Início e ascensão na carreira
Oscar nasceu em 16 de fevereiro de 1958, em Natal, Rio Grande do Norte, e seu amor pelo basquete floresceu após sua mudança para Brasília. Influenciado por seu técnico, começou a se destacar no cenário do basquete brasileiro. Mudou-se para São Paulo aos 16 anos para jogar no infanto-juvenil do Palmeiras, onde rapidamente se destacou, culminando em sua convocação para a seleção principal.
Após uma passagem de sucesso pela Itália, onde se tornou o primeiro jogador a ultrapassar 10 mil pontos no Campeonato Italiano, Oscar retornou ao Brasil e continuou a acumular títulos e estatuetas, incluindo recordes que solidificaram sua posição como um dos maiores artilheiros da história do basquete.

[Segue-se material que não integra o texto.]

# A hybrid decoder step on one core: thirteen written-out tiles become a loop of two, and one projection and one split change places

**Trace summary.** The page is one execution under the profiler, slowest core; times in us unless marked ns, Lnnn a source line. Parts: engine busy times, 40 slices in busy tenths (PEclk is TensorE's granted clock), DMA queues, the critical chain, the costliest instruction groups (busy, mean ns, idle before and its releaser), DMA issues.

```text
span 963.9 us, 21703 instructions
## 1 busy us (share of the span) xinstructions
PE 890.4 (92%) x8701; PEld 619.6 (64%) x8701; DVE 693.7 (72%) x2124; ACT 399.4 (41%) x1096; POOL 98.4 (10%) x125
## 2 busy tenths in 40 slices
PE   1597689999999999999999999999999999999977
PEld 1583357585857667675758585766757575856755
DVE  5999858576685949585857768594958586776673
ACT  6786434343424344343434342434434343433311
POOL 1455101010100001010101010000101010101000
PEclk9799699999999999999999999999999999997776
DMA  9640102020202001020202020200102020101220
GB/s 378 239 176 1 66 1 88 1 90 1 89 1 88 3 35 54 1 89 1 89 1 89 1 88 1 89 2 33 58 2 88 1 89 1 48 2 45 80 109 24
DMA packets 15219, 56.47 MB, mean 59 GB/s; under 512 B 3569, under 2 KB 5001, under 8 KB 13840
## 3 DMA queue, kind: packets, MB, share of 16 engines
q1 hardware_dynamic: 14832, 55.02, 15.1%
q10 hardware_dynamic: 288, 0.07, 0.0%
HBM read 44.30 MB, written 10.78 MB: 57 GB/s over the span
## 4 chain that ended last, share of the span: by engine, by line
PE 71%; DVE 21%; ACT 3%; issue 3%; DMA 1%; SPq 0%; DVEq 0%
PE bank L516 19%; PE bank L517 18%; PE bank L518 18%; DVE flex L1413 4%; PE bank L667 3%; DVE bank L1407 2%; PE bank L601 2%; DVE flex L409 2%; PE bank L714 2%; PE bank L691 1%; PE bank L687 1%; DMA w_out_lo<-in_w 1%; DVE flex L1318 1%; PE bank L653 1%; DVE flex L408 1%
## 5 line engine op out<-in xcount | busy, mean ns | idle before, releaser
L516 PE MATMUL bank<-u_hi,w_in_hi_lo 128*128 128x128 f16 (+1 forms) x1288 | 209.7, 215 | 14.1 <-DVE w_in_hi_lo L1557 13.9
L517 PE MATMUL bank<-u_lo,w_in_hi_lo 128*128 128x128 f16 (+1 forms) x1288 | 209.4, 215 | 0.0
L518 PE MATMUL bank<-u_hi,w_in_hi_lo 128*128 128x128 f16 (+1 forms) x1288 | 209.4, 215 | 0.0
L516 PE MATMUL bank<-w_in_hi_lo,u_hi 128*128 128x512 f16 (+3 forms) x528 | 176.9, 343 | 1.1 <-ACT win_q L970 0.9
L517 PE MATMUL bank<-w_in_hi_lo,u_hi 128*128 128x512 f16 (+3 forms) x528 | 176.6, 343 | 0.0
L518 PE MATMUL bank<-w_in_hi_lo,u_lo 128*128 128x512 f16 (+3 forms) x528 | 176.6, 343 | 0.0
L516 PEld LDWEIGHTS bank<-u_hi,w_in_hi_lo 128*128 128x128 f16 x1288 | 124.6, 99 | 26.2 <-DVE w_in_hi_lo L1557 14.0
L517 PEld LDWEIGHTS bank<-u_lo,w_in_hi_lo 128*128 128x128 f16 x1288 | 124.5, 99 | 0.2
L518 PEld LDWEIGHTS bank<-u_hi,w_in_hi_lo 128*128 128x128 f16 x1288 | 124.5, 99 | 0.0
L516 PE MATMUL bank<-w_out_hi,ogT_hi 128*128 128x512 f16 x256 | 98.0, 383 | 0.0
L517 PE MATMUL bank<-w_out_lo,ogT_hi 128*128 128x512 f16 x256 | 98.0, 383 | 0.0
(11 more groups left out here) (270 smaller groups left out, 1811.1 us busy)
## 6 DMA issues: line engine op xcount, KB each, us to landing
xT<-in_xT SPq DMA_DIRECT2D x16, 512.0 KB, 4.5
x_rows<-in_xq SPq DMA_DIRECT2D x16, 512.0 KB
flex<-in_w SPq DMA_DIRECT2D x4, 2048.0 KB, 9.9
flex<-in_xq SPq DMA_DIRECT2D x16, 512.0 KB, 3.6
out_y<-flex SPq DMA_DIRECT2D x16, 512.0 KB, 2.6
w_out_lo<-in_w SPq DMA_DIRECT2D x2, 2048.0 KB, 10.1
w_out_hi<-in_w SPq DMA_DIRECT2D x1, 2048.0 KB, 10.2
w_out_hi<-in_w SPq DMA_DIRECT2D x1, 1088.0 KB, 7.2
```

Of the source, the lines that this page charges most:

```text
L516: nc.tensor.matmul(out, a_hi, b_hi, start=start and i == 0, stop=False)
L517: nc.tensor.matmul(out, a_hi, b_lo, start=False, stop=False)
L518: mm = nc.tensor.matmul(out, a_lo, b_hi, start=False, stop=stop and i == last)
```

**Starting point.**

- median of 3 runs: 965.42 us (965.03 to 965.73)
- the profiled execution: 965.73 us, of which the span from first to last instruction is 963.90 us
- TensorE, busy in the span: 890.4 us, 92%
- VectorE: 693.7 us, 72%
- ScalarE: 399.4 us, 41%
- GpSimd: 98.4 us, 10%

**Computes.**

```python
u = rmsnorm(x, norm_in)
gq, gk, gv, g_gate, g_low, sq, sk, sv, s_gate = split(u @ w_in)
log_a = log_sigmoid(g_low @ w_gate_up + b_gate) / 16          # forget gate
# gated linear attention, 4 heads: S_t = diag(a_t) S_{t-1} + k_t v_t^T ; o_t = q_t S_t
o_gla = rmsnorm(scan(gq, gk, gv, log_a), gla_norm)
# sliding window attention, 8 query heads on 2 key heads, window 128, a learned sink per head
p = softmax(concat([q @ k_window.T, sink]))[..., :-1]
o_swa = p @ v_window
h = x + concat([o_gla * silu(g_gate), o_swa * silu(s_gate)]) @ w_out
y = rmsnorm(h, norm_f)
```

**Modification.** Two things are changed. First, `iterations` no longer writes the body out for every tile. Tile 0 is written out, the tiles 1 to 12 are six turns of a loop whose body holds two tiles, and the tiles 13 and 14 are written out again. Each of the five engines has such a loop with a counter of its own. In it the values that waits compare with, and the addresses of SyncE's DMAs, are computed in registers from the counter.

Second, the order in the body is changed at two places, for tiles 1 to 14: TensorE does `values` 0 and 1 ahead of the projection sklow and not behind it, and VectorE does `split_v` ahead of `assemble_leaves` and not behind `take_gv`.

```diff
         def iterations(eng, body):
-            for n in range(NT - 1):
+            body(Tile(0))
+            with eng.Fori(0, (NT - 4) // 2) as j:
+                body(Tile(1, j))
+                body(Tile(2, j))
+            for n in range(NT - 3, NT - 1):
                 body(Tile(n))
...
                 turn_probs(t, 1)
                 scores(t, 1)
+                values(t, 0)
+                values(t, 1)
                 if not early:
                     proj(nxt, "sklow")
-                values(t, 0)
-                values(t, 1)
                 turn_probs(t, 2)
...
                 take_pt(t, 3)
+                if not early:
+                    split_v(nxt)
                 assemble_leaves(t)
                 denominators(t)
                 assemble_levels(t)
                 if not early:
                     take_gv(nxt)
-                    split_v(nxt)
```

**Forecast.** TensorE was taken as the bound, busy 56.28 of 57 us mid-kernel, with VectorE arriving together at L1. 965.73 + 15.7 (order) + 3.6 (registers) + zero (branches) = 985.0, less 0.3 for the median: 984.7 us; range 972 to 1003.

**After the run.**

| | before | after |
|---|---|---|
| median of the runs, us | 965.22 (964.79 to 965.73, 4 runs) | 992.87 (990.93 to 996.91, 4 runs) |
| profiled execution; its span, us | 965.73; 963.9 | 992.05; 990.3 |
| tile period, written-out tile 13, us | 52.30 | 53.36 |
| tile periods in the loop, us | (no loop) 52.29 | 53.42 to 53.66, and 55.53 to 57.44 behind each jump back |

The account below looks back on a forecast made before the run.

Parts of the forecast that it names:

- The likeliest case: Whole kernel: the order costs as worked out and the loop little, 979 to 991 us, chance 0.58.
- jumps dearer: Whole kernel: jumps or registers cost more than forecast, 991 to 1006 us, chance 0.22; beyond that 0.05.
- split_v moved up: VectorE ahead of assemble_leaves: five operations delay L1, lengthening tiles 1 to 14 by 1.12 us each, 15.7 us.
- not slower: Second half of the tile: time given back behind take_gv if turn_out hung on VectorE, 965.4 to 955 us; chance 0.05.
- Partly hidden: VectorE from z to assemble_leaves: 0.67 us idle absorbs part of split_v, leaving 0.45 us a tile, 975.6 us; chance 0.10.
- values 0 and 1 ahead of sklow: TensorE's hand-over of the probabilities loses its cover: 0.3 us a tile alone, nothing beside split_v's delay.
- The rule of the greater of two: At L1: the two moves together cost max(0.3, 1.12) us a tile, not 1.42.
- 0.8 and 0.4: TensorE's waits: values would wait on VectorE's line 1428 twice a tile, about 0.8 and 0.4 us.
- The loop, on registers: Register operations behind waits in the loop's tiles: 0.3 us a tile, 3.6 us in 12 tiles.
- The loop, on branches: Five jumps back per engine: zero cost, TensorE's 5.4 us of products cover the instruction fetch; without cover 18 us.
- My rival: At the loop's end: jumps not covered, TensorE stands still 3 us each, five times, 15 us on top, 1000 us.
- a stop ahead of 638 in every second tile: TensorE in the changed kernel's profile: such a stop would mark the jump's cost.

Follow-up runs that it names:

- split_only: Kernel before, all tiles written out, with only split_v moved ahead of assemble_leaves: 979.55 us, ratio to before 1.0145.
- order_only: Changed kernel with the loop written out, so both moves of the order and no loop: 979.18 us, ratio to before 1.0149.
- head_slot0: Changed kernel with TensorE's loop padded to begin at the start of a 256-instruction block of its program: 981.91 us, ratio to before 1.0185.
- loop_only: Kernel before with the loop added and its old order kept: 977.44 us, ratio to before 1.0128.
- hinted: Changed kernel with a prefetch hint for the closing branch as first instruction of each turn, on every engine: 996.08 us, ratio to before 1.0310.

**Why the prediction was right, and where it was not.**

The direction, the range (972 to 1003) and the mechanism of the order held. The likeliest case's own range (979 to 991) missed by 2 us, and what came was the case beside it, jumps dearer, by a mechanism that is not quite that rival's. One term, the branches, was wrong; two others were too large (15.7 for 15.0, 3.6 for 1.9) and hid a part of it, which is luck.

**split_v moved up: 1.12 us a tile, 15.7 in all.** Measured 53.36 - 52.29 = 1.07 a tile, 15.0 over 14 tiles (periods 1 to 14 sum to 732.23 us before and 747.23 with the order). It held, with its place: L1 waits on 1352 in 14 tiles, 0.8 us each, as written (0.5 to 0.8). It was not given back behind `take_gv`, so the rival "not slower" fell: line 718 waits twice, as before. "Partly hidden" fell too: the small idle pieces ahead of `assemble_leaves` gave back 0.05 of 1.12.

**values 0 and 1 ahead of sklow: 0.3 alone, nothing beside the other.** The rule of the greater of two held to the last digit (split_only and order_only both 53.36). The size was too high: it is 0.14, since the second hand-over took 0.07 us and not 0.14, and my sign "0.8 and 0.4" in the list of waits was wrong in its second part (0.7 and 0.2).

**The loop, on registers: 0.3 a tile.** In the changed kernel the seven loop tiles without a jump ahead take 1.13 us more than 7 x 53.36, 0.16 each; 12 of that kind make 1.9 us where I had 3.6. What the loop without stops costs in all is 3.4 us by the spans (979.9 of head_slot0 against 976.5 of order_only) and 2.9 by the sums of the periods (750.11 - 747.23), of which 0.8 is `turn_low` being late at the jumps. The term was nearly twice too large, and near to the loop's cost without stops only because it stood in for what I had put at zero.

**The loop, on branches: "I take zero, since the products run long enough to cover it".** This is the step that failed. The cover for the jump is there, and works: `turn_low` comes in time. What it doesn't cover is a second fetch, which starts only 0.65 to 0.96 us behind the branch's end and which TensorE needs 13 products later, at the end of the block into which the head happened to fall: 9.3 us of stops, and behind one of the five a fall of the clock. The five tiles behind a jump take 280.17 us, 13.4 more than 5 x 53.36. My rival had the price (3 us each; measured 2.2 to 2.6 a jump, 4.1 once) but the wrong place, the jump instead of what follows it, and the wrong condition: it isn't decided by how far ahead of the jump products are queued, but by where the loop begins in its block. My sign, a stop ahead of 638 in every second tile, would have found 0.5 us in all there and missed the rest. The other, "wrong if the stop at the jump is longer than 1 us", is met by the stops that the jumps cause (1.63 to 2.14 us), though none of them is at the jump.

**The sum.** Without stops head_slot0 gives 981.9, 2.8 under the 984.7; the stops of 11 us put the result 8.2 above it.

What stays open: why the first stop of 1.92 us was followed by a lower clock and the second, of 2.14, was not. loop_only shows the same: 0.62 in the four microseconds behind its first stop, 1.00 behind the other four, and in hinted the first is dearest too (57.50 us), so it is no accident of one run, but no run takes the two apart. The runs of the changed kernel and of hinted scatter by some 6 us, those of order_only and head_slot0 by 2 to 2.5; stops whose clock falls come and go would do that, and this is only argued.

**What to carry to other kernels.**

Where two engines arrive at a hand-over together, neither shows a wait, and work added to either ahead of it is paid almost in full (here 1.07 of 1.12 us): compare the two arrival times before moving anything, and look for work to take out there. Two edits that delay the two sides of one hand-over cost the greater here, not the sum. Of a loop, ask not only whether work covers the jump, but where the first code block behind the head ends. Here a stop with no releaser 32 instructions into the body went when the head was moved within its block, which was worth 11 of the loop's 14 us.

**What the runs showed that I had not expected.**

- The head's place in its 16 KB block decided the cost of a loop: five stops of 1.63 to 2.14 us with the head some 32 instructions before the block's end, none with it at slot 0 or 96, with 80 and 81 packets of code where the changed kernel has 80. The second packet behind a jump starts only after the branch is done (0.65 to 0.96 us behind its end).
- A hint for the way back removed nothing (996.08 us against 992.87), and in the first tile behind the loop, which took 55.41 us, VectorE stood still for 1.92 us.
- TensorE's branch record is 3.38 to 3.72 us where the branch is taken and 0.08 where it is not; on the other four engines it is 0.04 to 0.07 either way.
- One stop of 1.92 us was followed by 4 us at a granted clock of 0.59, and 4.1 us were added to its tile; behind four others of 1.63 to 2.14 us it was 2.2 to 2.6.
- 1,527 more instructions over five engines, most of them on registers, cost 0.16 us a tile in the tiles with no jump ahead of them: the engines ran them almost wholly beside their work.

Oscar Schmidt acumula em sua carreira uma série de títulos, tanto pela seleção brasileira quanto em clubes. Entre suas conquistas estão:
Seleção Brasileira:
- 3 Campeonatos Sul-Americanos
- 2 Copas América
- 1 Medalha de Ouro nos Jogos Pan-Americanos
- 2 Vice-Campeonatos Sul-Americanos
Clubes:
- Palmeiras: 1 Campeonato Brasileiro, 2 Paulistas
- Sírio: 1 Campeonato Paulista, 1 Brasileiro, 1 Sul-Americano, 1 Mundial
- Corinthians: 1 Campeonato Brasileiro
- Flamengo: 2 Cariocas
Em um esporte que continua a evoluir, a marca deixada por Oscar Schmidt é eterna. Seu legado como atleta, pioneiro e ícone do basquete brasileiro será sempre lembrado e celebrado, tanto por aqueles que tiveram o privilégio de vê-lo jogar quanto pelas futuras gerações que ainda ouvirão suas histórias inspiradoras.